The back half of Glossolalia flips from an observational standpoint, to a more personal, introspective one. “Brothers in Arms” is a personal reflection on the need for reconciliation, with painful rifts in society and within families and friends’ groups, heightened by vaccine anxiety, isolation, restrictions, quarantine, and lockdowns. We are reminded that we are still “Living our days as brothers in arms”, regardless of what goes on around us in a pandemic world. It is a mature, reserved commentary from Klassen that none of us has the residue of innocence anymore: “Oh you aren’t some little boy who needs the world explained”. “Pangea” draws parallels between Klassen’s personal love of history and a past when the world was truly one in a great continental mass. The artist, who can be seen as a kind of Renaissance man himself, takes up the defense of great movements and thoughts of the past, and declares, “I’m caught up in stories from before”.

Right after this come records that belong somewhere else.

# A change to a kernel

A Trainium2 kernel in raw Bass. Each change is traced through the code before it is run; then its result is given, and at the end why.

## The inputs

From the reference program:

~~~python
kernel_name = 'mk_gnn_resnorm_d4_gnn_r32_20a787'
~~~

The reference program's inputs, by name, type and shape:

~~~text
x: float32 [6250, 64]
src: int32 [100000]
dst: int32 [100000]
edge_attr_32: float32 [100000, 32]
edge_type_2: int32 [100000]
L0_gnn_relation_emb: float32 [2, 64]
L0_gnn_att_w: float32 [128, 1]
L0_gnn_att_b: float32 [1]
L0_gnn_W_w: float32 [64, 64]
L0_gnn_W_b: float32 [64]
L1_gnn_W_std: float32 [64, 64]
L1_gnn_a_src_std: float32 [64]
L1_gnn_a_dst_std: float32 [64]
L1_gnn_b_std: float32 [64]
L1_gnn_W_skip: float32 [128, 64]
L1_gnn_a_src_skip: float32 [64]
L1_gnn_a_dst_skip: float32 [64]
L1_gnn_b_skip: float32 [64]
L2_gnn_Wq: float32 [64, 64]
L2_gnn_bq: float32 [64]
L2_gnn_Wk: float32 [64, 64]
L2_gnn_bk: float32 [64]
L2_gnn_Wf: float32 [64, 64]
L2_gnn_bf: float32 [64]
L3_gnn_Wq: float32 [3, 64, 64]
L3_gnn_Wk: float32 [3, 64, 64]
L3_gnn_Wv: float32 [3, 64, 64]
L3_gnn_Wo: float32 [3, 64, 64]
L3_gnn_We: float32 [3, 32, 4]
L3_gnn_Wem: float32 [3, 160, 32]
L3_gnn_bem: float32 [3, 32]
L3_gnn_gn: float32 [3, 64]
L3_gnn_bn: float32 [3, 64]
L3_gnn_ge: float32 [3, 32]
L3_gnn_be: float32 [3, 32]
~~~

“Ash Wednesday”, in Klassen’s own words, is the most “religious” song on the record, as it reflects on being invited to the table despite his own deficiencies. It focuses on the battle that ensues when one who has lacked faith in the past strives to move towards divinity. This was a struggle that T.S. Eliot knew well when he wrote his epic poem of the same name following his conversion to Anglicanism. Both Klassen and Eliot wrestle with hope and despair as strange bedfellows. In Klassen’s take on Ash Wednesday, he sings that while he is “dressed in ashes” (which symbolize the certainty of death), he simultaneously longs “to see if you’re able/ To raise the dead.” The age-old question remains: can salvation actually be realized through faith? In another spin on heartfelt beliefs, Glossolalia takes a satirical look at the conspiracy thinkers, who have certainly experienced a resurgence in numbers since the pandemic began, with the track “Niko”. What do we do when someone we know has bought into the hype that “the taller tales are proof”? He begs the imaginary ‘Niko’ not to “go down this dark road”, perhaps knowing that individual’s tendency to get “carried away” by such things.
The celebrated American poet Robert Frost said that retreating into the realm of a poem, whether as a writer or as a reader, begins with a kind of “homesickness”. It is longing for the place where you know who you are at your core. Glossolalia explores what is found at the core of each of us when we find ourselves estranged and disoriented in society.